Iran-Turkey gas deal suffers setback

Sep 21, 2002 02:00 AM

Iran's bid to become a sustainable supplier to Turkey and Europe has suffered a setback after Turkey decided to halt importing Iranian gas out of quality considerations.
Turkish Energy and Natural Resources Minister Zeki Cakan said the purchase of gas from Iran had been suspended since June because of the poor quality of the gas, while adding that the imports would resume once the gas quality was upgraded.
Dismissing the Turkish assertions on sub-standard Iranian gas, Iranian Oil Minister Bijan Namdar Zanganeh claimed that "our gas has absolutely no quality problems". Trying to defuse the row over Turkey's suspension of Iranian gas, Zanganeh said international experts' opinions would be sought for establishing quality of the gas, while blaming Turkey's action on its economic woes.

The Iranian energy czar also pointed out that Turkey may have decided to increase its import from Russia at prices lower than the deal it previously signed with Iran. Under a $ 20 bn contract between Iran and Turkey, Iran is to supply 228 bn cm of gas via a 2, 577 km pipeline in a 25-year span, starting with an initial 3 bn cmpy and up to 10 bn cm by 2007.
Ranking second worldwide after Russia in natural gas deposits, Iran's whopping 20,000 bn cm account for 18 % of the world's proven reserves, making it a supplier long favoured by energy- strapped neighbour Turkey. Facing Turkey's objection to taking more gas, Iran threatened to claim compensation from Turkey, the amount of which depends on the volume of Iranian gas projected for export to the Turkey until the end of 2002.

Zanganeh said it is "not in Turkey's interests" to stop importing Iranian gas under the "take-or-pay" agreement, which made Turkey financially liable even if it does not take the gas it has agreed to buy from Iran.
The Iran-Turkey pipeline, which runs from the north-western Iranian city of Tabriz to the Turkish Capital Ankara, started pumping in December 2001, two years behind schedule due to delays in the construction and subsequentwrangling between the two sides over technical matters. The deal has been opposed by the United States, which said it rivalled a major project to carry natural gas from Turkmenistan to Western markets via Turkey.

While asking Ankara to honour the lucrative deal, Tehran should form a "grand strategic alliance" with Russia to avoid unnecessary and costly competition and rivalry between the world's number one and number two natural gas producers.
Meanwhile, looking for alternative market, Iran is currently holding talks with the Persian Gulf littoral states for the sale of gas. "Iran will not move quickly to seek a replacement for Turkey, but we have entered talks with some of the southern Persian Gulf countries on gas sales," Zanganeh told.

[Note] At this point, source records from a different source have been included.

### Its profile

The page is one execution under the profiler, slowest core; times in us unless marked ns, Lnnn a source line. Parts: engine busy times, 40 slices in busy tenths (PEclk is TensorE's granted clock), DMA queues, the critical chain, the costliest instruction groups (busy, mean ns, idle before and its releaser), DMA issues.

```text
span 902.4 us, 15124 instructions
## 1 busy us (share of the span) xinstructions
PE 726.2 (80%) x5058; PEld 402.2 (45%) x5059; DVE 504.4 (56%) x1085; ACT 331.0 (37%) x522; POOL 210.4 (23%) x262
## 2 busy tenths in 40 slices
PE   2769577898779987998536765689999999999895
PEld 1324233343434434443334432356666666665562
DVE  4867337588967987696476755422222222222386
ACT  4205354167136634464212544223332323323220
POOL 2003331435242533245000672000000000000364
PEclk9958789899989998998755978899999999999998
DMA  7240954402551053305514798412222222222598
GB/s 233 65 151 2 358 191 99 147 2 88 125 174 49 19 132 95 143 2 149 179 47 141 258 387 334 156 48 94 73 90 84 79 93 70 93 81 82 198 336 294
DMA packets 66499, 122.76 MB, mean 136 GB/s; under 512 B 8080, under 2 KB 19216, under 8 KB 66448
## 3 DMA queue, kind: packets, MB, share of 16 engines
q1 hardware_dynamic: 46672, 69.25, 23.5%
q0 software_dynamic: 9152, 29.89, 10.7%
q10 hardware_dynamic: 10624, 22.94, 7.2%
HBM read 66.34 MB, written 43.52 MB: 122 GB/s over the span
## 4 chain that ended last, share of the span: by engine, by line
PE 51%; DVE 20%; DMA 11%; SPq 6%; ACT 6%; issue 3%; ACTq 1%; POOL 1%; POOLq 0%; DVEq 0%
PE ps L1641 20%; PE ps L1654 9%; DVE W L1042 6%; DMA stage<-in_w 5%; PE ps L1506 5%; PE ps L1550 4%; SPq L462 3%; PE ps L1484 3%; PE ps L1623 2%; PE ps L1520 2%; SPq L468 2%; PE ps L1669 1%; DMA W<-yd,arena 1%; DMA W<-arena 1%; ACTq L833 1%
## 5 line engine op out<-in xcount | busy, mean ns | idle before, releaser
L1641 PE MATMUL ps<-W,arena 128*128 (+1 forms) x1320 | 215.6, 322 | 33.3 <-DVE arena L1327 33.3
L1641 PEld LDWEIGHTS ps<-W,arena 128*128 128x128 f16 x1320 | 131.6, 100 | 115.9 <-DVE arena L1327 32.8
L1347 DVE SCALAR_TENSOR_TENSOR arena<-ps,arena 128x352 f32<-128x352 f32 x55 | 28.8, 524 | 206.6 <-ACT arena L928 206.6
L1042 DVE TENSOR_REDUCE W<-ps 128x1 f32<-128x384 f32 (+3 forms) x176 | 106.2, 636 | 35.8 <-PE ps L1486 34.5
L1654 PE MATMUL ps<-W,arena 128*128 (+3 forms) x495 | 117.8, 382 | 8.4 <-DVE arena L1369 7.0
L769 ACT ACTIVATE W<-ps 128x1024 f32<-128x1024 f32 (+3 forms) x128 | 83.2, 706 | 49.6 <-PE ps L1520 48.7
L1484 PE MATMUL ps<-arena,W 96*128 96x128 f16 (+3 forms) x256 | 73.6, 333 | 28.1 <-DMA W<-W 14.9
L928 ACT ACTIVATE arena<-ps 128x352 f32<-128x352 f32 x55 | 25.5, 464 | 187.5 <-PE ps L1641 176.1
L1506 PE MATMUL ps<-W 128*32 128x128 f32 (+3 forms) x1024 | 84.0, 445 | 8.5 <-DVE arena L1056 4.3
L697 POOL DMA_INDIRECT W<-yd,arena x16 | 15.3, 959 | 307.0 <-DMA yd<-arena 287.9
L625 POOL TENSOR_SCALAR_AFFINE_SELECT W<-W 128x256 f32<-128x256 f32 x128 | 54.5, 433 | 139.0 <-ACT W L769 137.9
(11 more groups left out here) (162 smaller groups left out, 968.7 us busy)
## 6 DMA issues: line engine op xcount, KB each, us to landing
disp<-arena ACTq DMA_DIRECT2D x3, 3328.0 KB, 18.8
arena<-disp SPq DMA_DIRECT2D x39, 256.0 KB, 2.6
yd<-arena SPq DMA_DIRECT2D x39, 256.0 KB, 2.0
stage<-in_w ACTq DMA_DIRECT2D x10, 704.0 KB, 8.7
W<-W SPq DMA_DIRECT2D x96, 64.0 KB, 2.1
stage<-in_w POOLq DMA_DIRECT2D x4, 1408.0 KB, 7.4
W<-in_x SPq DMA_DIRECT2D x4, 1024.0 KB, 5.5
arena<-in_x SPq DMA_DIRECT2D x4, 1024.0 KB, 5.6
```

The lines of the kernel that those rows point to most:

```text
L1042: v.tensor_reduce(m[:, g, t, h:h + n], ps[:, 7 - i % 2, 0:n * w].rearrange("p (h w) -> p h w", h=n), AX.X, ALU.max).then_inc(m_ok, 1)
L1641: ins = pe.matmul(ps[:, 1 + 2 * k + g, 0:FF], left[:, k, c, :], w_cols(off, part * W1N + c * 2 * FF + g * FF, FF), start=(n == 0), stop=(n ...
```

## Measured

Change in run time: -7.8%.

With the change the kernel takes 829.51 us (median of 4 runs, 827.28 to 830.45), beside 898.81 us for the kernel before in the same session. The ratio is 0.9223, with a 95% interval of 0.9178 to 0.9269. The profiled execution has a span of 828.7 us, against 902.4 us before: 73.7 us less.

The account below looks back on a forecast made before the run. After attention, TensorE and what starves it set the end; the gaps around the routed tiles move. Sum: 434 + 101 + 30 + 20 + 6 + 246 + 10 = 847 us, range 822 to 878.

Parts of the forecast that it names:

He also rejected speculations that talks between Iran and Greece for the transfer of Iranian gas to Europe has been held up due to US pressures.

Iran sees the potential purchasing power in the European market and has stepped up efforts in lobbying for Europe's favour on Iranian energy following the start of pumping gas to Turkey, which serves as a bridge linking the two sides. Iran has hoped that Turkey can play a "central role" as a point of connection, by receiving gas from Iran and distributing it among European customers.
However, the Turkish decision has partly blocked Iran's efforts to become less dependant on oil selling for export revenue. This has been a headache for Iran's reformist President Mohammad Khatami, who has been groping for remedies for Iran's ailing economy.